The goal in benchmarking is to match the market average – to understand it well enough and know when (and why) you’re above or below it.
What to Look at When Benchmarking Your Rate
If you’ve never benchmarked for anything before, don’t start by looking up “average consulting rate.” You’ll end up with a jumble of numbers that only brings more confusion.
Instead, narrow down your samples and benchmark against the right comparables – people and projects that look enough like yours to make the data meaningful.
Here’s what to check:
1. Industry and Function
Rates vary dramatically per sector.
For example, a corporate-strategy consultant and an HR change manager might both solve “organizational problems,” but their benchmarks differ by thousands per day.
Generally speaking:
Strategy, finance, and tech consultants command higher ranges.
Operations, HR, and marketing sit in the middle.
Creative or communication roles tend to be lower but often work with repeat clients and retainers.
Recent benchmarks put the day rates roughly about $1500 to $3000 – but that’s just a rough frame.
Anything higher and you’re dealing with C-level senior advisors in PE/I-bank deal flow. Anything lower and you’re looking at ‘doers’ like program managers and project managers.
2. Seniority and Experience Level
Here’s a tip: compare yourself to peers with similar experiences, not similar titles.
Early-stage indie consultants often underprice because they benchmark against their last salary, forgetting that they traded stability for risk and autonomy.
Mid-career independents tend to double or triple their starting rates – not because they’re older, but because they’ve proven leverage. They already built frameworks, references, and repeatable outcomes.
By benchmarking experiences, consultants calibrate their credibility curve and see where they sit in the pricing maturity arc.
3. Location and Market Maturity
Location matters, not because of where you live but because of where clients operate.
Consultants selling into New York, London, or Singapore markets generally expect higher rates than those in smaller regional economies.
It’s not because of the cost of living, but rather the presence of clients who regularly hire consultants – seeing it as a necessity instead of discretionary spending.
4. Client Segment and Buyer Sophistication
Rates also depend on who’s signing the check.
An enterprise client expects rigor, documentation, and governance – and they set budgets accordingly.
A PE PortCo wants speed and measurable ROI, so they’re willing to pay top-tier rates for proven expertise.
A startup founder may value your help deeply but have a smaller budget ceiling than usual. This is where most consultants might encounter equity offers instead of cash.
When you benchmark, pay attention to your peers’ client mix and how it matches your ideal engagement. Someone serving Fortune 100 clients will have a different reference point than someone advising founder-led businesses.
Don’t risk comparing your apples to someone else’s aerospace.
How to Benchmark Well

Gif by looneytunes on Giphy
Benchmarking takes more than a quick look – it takes hours of research and goes through multiple sources. You collect signals that help you come up with a fair number at the end.
Here’s a simple way to do it:
Pick 5-10 comparable consultants.
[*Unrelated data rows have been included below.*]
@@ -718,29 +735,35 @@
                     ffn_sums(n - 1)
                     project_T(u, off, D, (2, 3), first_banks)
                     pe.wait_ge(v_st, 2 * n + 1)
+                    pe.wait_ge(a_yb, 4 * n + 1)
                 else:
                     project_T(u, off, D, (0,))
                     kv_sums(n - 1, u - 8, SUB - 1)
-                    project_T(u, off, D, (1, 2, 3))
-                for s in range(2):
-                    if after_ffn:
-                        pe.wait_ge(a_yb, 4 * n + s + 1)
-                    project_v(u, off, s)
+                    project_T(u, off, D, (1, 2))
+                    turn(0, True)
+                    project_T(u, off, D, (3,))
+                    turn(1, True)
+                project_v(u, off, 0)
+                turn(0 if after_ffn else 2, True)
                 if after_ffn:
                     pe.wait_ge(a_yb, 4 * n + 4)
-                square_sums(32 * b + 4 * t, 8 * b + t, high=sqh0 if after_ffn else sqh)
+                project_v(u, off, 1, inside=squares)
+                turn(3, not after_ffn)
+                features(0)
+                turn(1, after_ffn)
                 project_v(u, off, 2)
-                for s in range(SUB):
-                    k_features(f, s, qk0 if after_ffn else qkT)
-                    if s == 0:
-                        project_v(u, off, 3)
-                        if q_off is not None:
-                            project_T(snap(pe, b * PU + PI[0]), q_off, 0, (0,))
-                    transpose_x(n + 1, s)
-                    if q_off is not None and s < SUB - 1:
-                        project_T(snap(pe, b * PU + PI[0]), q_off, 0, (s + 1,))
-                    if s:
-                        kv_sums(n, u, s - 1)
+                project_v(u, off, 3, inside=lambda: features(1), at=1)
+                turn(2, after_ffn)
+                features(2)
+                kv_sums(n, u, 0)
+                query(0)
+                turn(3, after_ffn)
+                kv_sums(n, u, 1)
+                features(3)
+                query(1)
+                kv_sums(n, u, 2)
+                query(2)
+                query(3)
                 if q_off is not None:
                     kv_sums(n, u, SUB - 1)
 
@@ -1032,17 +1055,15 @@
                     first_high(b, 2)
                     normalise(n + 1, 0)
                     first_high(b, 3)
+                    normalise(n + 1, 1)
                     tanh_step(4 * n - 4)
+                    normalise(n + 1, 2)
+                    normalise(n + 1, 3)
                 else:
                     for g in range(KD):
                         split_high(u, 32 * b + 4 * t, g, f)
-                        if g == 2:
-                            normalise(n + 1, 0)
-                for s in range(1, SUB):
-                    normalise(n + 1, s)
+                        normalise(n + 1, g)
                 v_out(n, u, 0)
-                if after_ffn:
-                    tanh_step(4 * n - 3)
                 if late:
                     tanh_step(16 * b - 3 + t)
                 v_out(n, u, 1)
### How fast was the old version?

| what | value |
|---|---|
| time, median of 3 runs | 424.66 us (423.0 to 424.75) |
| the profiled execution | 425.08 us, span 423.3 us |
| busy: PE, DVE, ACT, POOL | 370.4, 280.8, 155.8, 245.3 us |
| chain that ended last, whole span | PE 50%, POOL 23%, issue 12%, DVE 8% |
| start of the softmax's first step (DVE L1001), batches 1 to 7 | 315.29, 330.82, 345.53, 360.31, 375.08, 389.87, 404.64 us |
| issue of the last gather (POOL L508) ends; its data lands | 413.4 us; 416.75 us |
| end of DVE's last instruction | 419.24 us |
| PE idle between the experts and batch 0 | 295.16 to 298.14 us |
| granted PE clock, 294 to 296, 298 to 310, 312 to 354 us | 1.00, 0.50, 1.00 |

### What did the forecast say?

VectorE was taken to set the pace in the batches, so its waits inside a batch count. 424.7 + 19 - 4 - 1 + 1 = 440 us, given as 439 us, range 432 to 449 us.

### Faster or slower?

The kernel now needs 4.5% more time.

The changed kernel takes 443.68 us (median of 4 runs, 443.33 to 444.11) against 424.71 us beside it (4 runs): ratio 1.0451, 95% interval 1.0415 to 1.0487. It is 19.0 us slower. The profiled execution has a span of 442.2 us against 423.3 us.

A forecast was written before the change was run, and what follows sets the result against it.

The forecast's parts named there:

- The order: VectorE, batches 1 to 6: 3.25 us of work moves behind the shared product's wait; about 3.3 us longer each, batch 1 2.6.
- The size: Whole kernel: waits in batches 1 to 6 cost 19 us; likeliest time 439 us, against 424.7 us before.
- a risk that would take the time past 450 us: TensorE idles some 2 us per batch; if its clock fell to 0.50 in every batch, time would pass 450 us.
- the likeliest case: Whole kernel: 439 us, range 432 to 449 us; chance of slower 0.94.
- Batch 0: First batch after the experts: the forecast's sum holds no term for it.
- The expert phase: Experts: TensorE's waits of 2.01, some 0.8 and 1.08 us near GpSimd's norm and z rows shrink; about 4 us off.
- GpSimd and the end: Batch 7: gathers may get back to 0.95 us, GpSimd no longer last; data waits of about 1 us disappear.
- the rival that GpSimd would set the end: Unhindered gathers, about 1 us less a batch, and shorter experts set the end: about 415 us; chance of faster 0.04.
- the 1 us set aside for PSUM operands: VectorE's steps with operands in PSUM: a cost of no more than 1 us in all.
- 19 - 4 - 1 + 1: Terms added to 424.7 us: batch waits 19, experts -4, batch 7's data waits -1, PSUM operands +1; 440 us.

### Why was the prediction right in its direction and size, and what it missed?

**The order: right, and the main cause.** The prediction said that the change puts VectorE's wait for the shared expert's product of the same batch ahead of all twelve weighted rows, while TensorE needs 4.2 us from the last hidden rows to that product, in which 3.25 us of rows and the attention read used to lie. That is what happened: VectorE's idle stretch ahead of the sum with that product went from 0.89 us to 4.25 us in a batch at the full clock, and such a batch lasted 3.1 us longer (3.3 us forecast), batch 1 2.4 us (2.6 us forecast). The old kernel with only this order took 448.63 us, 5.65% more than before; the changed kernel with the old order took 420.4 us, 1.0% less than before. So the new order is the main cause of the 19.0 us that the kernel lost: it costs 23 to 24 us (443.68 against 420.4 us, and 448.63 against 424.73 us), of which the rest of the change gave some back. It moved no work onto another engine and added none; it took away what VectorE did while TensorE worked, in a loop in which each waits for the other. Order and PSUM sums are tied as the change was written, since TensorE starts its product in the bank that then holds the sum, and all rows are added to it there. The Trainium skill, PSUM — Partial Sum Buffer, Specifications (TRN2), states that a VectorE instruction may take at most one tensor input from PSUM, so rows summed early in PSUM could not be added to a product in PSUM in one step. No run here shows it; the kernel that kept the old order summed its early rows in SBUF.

Make sure to look for overlap in sector, seniority, service type, and location.
Study their materials. Review websites, case studies, and how they describe their scope and deliverables – not just their end number.
Note patterns. Once you have all the data, see what’s common across their pricing structures.
Spot the outliers. If someone’s rate is twice as high, figure out why. They might be selling to a different tier or offering premium services, which might give you something to think about.
Document and adjust. Use all the insights as reality check when setting your final rate or building proposals.
Find the Starting Line
Benchmarking is a way to gauge the market before pricing yourself in it.
It’s not the final say about your worth, but the first step in understanding it. As you gain experience, the comparables should change – from your peers to the top performers and market leaders.
The goal is to make sure the number you choose makes sense to the world you’re selling to – without undercutting your own worth.
🧮 Help Us Improve Our Rate Calculator
Our rate calculator is live. It’s good — but with your feedback, it’ll be great.
Use it. Stress-test it. Tell us what’s missing.
Thanks to early users, we learned about re-bucketing LA with NYC/SF and shifting technical niches (fintech, healthcare tech, etc.) into Tech for more accurate rate bands.
👉 Leave your feedback here: Independent Consultant Rate Calculator Survey
Help us build the tool you wish you had starting out.
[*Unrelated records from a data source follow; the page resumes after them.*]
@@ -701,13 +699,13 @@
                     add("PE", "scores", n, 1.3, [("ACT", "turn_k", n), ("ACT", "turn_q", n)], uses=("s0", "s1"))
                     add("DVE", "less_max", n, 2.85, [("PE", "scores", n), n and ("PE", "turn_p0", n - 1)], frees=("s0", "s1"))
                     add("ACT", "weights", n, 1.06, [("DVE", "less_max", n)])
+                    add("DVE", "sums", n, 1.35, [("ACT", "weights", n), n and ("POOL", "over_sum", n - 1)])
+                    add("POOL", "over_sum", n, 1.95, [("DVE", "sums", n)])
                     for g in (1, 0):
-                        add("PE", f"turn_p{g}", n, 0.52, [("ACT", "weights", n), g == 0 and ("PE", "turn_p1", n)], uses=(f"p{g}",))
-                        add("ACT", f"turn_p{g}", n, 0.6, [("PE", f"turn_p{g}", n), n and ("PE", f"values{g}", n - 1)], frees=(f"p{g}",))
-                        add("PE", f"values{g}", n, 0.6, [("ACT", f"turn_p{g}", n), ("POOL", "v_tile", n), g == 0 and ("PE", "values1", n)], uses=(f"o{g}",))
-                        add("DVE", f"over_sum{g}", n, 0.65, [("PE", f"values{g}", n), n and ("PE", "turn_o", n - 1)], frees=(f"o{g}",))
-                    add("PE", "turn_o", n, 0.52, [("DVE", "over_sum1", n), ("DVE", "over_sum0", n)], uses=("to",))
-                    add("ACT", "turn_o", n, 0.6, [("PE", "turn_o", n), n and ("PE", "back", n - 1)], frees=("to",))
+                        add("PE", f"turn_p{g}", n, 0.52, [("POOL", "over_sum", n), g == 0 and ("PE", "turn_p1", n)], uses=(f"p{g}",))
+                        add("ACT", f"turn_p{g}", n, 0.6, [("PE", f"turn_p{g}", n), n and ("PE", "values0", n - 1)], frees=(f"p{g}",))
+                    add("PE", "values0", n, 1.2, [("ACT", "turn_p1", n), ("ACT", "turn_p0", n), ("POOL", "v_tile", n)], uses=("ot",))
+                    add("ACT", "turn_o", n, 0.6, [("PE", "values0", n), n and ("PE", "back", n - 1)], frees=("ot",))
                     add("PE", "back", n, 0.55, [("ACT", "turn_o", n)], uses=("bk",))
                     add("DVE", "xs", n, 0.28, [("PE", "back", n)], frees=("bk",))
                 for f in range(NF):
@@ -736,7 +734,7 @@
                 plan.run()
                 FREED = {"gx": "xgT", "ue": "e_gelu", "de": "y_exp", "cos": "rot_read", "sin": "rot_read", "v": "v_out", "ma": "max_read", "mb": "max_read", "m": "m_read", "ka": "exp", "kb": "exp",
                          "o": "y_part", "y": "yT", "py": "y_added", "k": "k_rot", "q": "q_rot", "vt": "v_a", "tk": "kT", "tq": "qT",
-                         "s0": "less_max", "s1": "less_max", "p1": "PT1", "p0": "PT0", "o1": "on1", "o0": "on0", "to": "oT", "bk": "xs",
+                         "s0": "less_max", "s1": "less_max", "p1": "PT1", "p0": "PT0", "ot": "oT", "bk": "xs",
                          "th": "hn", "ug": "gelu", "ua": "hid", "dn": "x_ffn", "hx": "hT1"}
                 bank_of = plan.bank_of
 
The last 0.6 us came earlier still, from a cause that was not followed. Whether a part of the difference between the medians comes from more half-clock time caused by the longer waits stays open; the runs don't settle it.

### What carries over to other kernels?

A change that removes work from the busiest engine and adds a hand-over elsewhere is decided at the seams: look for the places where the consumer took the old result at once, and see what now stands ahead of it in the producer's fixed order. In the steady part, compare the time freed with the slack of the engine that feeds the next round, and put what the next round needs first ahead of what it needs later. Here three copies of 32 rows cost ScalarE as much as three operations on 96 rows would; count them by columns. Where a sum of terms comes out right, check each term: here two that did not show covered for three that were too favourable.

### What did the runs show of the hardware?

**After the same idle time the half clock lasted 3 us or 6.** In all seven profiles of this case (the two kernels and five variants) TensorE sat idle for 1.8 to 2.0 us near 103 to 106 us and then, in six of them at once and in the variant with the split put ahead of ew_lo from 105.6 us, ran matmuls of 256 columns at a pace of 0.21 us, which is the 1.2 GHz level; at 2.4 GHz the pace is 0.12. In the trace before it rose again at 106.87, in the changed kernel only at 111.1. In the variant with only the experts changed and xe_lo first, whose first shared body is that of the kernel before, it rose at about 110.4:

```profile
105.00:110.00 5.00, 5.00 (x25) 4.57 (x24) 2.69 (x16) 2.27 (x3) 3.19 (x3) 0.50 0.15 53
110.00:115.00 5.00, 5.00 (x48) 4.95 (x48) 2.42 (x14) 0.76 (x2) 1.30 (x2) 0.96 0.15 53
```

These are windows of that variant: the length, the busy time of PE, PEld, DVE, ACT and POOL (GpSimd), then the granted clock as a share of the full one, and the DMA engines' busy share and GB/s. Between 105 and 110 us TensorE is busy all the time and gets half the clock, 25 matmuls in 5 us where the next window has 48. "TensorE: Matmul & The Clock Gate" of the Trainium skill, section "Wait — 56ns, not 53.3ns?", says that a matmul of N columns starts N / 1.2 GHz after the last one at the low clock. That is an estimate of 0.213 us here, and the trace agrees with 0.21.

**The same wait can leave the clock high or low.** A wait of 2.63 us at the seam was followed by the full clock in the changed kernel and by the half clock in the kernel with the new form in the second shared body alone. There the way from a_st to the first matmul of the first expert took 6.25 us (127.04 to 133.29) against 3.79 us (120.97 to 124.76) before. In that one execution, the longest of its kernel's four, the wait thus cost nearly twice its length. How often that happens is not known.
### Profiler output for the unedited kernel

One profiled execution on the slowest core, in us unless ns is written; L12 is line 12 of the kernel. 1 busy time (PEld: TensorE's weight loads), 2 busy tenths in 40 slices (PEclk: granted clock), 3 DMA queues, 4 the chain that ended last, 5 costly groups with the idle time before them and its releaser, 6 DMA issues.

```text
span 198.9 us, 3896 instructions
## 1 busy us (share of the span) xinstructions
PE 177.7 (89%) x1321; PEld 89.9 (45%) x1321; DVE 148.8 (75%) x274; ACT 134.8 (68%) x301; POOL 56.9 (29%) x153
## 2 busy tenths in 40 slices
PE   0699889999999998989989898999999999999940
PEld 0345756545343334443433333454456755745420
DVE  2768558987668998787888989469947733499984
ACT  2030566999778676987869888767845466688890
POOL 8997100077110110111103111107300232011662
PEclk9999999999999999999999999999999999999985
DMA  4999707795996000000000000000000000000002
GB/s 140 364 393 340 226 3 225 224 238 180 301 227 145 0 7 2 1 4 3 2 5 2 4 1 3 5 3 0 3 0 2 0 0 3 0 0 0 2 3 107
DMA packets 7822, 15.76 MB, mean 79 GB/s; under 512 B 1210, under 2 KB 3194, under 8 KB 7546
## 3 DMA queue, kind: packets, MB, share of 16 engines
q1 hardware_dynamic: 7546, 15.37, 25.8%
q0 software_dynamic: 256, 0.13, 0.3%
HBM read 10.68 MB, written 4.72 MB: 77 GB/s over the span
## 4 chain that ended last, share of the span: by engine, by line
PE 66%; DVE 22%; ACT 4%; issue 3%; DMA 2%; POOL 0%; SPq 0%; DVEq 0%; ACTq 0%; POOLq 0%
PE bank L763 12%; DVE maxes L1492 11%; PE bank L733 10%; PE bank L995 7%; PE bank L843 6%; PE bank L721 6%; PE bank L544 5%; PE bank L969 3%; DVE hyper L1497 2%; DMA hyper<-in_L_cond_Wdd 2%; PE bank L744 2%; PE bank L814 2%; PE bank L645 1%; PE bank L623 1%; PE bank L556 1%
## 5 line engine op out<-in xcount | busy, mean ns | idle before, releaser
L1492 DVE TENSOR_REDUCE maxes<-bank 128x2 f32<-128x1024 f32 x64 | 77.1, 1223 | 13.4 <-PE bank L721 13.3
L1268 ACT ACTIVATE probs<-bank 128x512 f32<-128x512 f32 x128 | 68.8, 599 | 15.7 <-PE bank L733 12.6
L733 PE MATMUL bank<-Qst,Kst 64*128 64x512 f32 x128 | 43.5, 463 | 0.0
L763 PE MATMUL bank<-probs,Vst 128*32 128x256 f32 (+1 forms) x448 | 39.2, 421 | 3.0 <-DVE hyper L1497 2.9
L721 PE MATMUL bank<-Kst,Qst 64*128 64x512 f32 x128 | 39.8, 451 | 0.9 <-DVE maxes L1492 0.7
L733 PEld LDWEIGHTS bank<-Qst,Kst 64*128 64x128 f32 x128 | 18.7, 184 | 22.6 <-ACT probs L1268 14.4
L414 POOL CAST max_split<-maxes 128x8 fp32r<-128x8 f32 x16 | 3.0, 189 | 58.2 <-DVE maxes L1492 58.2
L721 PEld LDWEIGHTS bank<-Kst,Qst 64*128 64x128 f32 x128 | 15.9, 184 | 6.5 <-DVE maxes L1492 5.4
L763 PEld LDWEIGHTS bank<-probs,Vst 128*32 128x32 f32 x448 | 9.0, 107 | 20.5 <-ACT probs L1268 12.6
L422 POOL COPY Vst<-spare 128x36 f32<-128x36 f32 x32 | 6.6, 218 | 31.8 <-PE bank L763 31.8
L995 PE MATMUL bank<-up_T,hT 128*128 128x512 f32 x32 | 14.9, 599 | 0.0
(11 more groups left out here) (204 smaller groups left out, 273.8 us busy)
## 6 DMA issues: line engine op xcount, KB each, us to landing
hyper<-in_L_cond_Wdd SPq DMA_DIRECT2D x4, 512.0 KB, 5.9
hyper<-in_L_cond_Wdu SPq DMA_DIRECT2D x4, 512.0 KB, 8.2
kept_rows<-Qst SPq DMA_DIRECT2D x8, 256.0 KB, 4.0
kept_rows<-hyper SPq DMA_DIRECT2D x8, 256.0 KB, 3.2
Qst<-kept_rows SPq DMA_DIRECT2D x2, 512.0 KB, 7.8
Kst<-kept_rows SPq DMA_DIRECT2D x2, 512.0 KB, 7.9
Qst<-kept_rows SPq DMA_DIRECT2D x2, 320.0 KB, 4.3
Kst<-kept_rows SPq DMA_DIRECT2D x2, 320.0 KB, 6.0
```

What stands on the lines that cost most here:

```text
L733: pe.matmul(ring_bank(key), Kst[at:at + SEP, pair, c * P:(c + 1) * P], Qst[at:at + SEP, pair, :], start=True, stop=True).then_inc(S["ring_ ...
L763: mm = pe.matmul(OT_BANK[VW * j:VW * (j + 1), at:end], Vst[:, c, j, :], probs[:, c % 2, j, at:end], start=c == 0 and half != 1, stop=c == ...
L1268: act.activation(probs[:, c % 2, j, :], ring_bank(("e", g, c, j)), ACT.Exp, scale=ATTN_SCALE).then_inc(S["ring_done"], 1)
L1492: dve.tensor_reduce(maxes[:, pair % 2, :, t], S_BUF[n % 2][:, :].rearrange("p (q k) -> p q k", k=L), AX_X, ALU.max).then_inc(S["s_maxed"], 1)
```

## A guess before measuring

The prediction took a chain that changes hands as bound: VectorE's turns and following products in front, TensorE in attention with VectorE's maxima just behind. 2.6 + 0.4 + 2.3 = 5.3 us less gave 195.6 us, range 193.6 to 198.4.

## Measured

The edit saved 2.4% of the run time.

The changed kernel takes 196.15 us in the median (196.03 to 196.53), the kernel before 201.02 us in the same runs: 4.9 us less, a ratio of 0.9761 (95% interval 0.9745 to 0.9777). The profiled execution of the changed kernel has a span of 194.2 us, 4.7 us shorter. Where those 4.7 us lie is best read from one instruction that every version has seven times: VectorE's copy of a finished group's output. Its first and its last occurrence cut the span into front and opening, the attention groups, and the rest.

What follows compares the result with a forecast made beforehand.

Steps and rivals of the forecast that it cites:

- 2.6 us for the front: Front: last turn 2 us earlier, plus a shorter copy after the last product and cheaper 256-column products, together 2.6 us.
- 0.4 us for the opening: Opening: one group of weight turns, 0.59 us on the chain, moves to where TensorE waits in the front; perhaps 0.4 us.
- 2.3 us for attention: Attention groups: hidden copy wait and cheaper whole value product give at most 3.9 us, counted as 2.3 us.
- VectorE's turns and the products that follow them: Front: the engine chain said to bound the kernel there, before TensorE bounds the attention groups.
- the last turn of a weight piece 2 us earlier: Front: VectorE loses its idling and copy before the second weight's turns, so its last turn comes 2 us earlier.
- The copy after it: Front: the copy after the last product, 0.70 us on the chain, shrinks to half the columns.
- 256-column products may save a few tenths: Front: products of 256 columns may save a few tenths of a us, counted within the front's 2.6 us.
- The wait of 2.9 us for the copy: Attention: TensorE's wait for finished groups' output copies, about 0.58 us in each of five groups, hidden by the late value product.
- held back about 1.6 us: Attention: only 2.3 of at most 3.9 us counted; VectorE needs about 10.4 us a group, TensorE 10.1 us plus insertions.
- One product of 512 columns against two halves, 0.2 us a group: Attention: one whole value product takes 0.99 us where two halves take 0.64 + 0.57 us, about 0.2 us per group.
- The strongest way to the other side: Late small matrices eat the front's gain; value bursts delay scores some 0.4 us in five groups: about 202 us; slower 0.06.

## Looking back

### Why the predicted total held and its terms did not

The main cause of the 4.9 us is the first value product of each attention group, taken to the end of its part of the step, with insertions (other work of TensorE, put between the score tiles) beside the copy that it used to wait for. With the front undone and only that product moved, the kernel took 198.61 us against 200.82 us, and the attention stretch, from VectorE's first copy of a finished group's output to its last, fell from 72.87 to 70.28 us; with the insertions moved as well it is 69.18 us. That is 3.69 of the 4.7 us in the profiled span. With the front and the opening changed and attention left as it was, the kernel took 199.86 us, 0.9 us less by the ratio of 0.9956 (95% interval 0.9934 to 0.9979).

Framework Focus: Bucketing
Does your client think everything is a problem?
That’s when you pull out the Bucketing framework.
Think of it like the consultant version of organizing a junk drawer.

You dump everything on the floor and organize it into boxes. No overlaps, and nothing’s missing.
What you end up with is a clean, logical picture or what actually drives the problem – not just a blob of its symptoms.

Imagine a consultant brought into a SaaS firm – convinced that their sales team wasn’t performing well.
Instead of scheduling training or hiring new people, she used the Bucketing framework to cover every possible cause – from pricing confusion to bad lead quality and clunky CRM.
Once everything was grouped, the real problem surfaced: positioning, not sales.
Marketing chased the wrong buyers, closing the wrong deals.
After refocusing the message and pipeline, they cut 30% off the sales cycle.
Bucketing didn’t just tidy up their thinking – it also reframed the problem entirely.
Download our template here and experience the quiet magic of a good structure.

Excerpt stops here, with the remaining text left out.